▸ **Aim of the task**: Every line of the listing that follows must be written out unchanged.

───── Records provided

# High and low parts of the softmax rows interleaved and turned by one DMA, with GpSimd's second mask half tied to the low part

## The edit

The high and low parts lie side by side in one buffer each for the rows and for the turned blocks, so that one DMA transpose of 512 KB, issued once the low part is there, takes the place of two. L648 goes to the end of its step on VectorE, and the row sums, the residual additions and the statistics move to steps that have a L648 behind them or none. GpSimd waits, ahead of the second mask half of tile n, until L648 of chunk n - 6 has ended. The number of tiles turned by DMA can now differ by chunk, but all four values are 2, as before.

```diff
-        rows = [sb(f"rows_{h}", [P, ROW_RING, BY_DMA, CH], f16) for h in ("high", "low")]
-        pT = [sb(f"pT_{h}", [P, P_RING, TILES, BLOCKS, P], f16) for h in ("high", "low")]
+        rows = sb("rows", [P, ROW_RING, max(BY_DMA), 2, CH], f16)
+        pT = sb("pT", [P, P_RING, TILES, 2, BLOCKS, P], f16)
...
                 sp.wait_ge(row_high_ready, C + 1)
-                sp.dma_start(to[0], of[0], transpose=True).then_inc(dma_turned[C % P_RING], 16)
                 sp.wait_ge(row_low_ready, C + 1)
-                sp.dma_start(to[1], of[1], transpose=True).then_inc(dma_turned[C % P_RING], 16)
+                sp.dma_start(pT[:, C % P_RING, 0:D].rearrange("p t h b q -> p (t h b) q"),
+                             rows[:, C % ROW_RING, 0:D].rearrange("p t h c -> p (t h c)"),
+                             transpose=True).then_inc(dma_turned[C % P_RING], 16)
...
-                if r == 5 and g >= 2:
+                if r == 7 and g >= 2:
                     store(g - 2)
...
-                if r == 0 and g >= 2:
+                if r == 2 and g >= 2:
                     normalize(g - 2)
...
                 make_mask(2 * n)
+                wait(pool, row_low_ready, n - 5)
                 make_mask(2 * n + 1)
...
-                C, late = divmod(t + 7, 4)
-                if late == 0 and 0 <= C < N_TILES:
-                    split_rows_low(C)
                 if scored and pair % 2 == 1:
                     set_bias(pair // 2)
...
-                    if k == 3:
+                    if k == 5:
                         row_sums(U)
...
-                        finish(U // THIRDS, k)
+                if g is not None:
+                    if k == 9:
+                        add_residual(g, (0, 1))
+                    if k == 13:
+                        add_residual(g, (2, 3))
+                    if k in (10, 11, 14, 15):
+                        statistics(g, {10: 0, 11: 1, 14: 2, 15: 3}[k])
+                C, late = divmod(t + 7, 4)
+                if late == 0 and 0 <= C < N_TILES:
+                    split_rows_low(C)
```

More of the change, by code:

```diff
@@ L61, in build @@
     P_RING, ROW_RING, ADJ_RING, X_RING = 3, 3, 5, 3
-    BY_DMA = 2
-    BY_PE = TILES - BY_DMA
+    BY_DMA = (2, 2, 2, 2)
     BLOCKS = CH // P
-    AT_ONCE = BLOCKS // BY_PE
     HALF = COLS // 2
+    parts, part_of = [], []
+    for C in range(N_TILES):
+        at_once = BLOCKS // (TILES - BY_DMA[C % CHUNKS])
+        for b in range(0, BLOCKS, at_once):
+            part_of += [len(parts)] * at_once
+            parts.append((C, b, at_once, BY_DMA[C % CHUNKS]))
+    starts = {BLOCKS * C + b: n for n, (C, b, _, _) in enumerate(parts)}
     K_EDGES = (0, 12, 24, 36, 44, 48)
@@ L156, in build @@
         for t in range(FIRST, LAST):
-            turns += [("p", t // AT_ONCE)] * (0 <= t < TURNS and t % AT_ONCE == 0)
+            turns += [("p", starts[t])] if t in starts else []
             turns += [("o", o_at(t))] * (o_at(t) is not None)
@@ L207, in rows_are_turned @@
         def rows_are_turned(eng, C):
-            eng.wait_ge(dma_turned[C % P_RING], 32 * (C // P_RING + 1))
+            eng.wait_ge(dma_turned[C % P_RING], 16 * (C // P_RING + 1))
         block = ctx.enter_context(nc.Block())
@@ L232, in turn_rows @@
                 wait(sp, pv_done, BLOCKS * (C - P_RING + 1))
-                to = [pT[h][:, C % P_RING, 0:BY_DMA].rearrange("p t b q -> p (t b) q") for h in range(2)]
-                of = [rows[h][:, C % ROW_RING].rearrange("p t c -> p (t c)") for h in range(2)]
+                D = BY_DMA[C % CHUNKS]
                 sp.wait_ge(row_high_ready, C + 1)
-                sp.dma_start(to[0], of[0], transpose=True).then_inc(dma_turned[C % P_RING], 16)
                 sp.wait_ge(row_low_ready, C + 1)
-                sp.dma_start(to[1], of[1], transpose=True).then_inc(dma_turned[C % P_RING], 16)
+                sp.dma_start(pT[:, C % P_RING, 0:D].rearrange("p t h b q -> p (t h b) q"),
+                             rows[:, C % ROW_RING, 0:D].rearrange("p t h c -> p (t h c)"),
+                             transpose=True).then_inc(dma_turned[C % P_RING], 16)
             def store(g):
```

──────────

▸ **Solution below**:
# High and low parts of the softmax rows interleaved and turned by one DMA, with GpSimd's second mask half tied to the low part

## The edit

The high and low parts lie side by side in one buffer each for the rows and for the turned blocks, so that one DMA transpose of 512 KB, issued once the low part is there, takes the place of two. L648 goes to the end of its step on VectorE, and the row sums, the residual additions and the statistics move to steps that have a L648 behind them or none. GpSimd waits, ahead of the second mask half of tile n, until L648 of chunk n - 6 has ended. The number of tiles turned by DMA can now differ by chunk, but all four values are 2, as before.

```diff
-        rows = [sb(f"rows_{h}", [P, ROW_RING, BY_DMA, CH], f16) for h in ("high", "low")]
-        pT = [sb(f"pT_{h}", [P, P_RING, TILES, BLOCKS, P], f16) for h in ("high", "low")]
+        rows = sb("rows", [P, ROW_RING, max(BY_DMA), 2, CH], f16)
+        pT = sb("pT", [P, P_RING, TILES, 2, BLOCKS, P], f16)
...
                 sp.wait_ge(row_high_ready, C + 1)
-                sp.dma_start(to[0], of[0], transpose=True).then_inc(dma_turned[C % P_RING], 16)
                 sp.wait_ge(row_low_ready, C + 1)
-                sp.dma_start(to[1], of[1], transpose=True).then_inc(dma_turned[C % P_RING], 16)
+                sp.dma_start(pT[:, C % P_RING, 0:D].rearrange("p t h b q -> p (t h b) q"),
+                             rows[:, C % ROW_RING, 0:D].rearrange("p t h c -> p (t h c)"),
+                             transpose=True).then_inc(dma_turned[C % P_RING], 16)
...
-                if r == 5 and g >= 2:
+                if r == 7 and g >= 2:
                     store(g - 2)
...
-                if r == 0 and g >= 2:
+                if r == 2 and g >= 2:
                     normalize(g - 2)
...
                 make_mask(2 * n)
+                wait(pool, row_low_ready, n - 5)
                 make_mask(2 * n + 1)
...
-                C, late = divmod(t + 7, 4)
-                if late == 0 and 0 <= C < N_TILES:
-                    split_rows_low(C)
                 if scored and pair % 2 == 1:
                     set_bias(pair // 2)
...
-                    if k == 3:
+                    if k == 5:
                         row_sums(U)
...
-                        finish(U // THIRDS, k)
+                if g is not None:
+                    if k == 9:
+                        add_residual(g, (0, 1))
+                    if k == 13:
+                        add_residual(g, (2, 3))
+                    if k in (10, 11, 14, 15):
+                        statistics(g, {10: 0, 11: 1, 14: 2, 15: 3}[k])
+                C, late = divmod(t + 7, 4)
+                if late == 0 and 0 <= C < N_TILES:
+                    split_rows_low(C)
```

More of the change, by code:

```diff
@@ L61, in build @@
     P_RING, ROW_RING, ADJ_RING, X_RING = 3, 3, 5, 3
-    BY_DMA = 2
-    BY_PE = TILES - BY_DMA
+    BY_DMA = (2, 2, 2, 2)
     BLOCKS = CH // P
-    AT_ONCE = BLOCKS // BY_PE
     HALF = COLS // 2
+    parts, part_of = [], []
+    for C in range(N_TILES):
+        at_once = BLOCKS // (TILES - BY_DMA[C % CHUNKS])
+        for b in range(0, BLOCKS, at_once):
+            part_of += [len(parts)] * at_once
+            parts.append((C, b, at_once, BY_DMA[C % CHUNKS]))
+    starts = {BLOCKS * C + b: n for n, (C, b, _, _) in enumerate(parts)}
     K_EDGES = (0, 12, 24, 36, 44, 48)
@@ L156, in build @@
         for t in range(FIRST, LAST):
-            turns += [("p", t // AT_ONCE)] * (0 <= t < TURNS and t % AT_ONCE == 0)
+            turns += [("p", starts[t])] if t in starts else []
             turns += [("o", o_at(t))] * (o_at(t) is not None)
@@ L207, in rows_are_turned @@
         def rows_are_turned(eng, C):
-            eng.wait_ge(dma_turned[C % P_RING], 32 * (C // P_RING + 1))
+            eng.wait_ge(dma_turned[C % P_RING], 16 * (C // P_RING + 1))
         block = ctx.enter_context(nc.Block())
@@ L232, in turn_rows @@
                 wait(sp, pv_done, BLOCKS * (C - P_RING + 1))
-                to = [pT[h][:, C % P_RING, 0:BY_DMA].rearrange("p t b q -> p (t b) q") for h in range(2)]
-                of = [rows[h][:, C % ROW_RING].rearrange("p t c -> p (t c)") for h in range(2)]
+                D = BY_DMA[C % CHUNKS]
                 sp.wait_ge(row_high_ready, C + 1)
-                sp.dma_start(to[0], of[0], transpose=True).then_inc(dma_turned[C % P_RING], 16)
                 sp.wait_ge(row_low_ready, C + 1)
-                sp.dma_start(to[1], of[1], transpose=True).then_inc(dma_turned[C % P_RING], 16)
+                sp.dma_start(pT[:, C % P_RING, 0:D].rearrange("p t h b q -> p (t h b) q"),
+                             rows[:, C % ROW_RING, 0:D].rearrange("p t h c -> p (t h c)"),
+                             transpose=True).then_inc(dma_turned[C % P_RING], 16)
             def store(g):
```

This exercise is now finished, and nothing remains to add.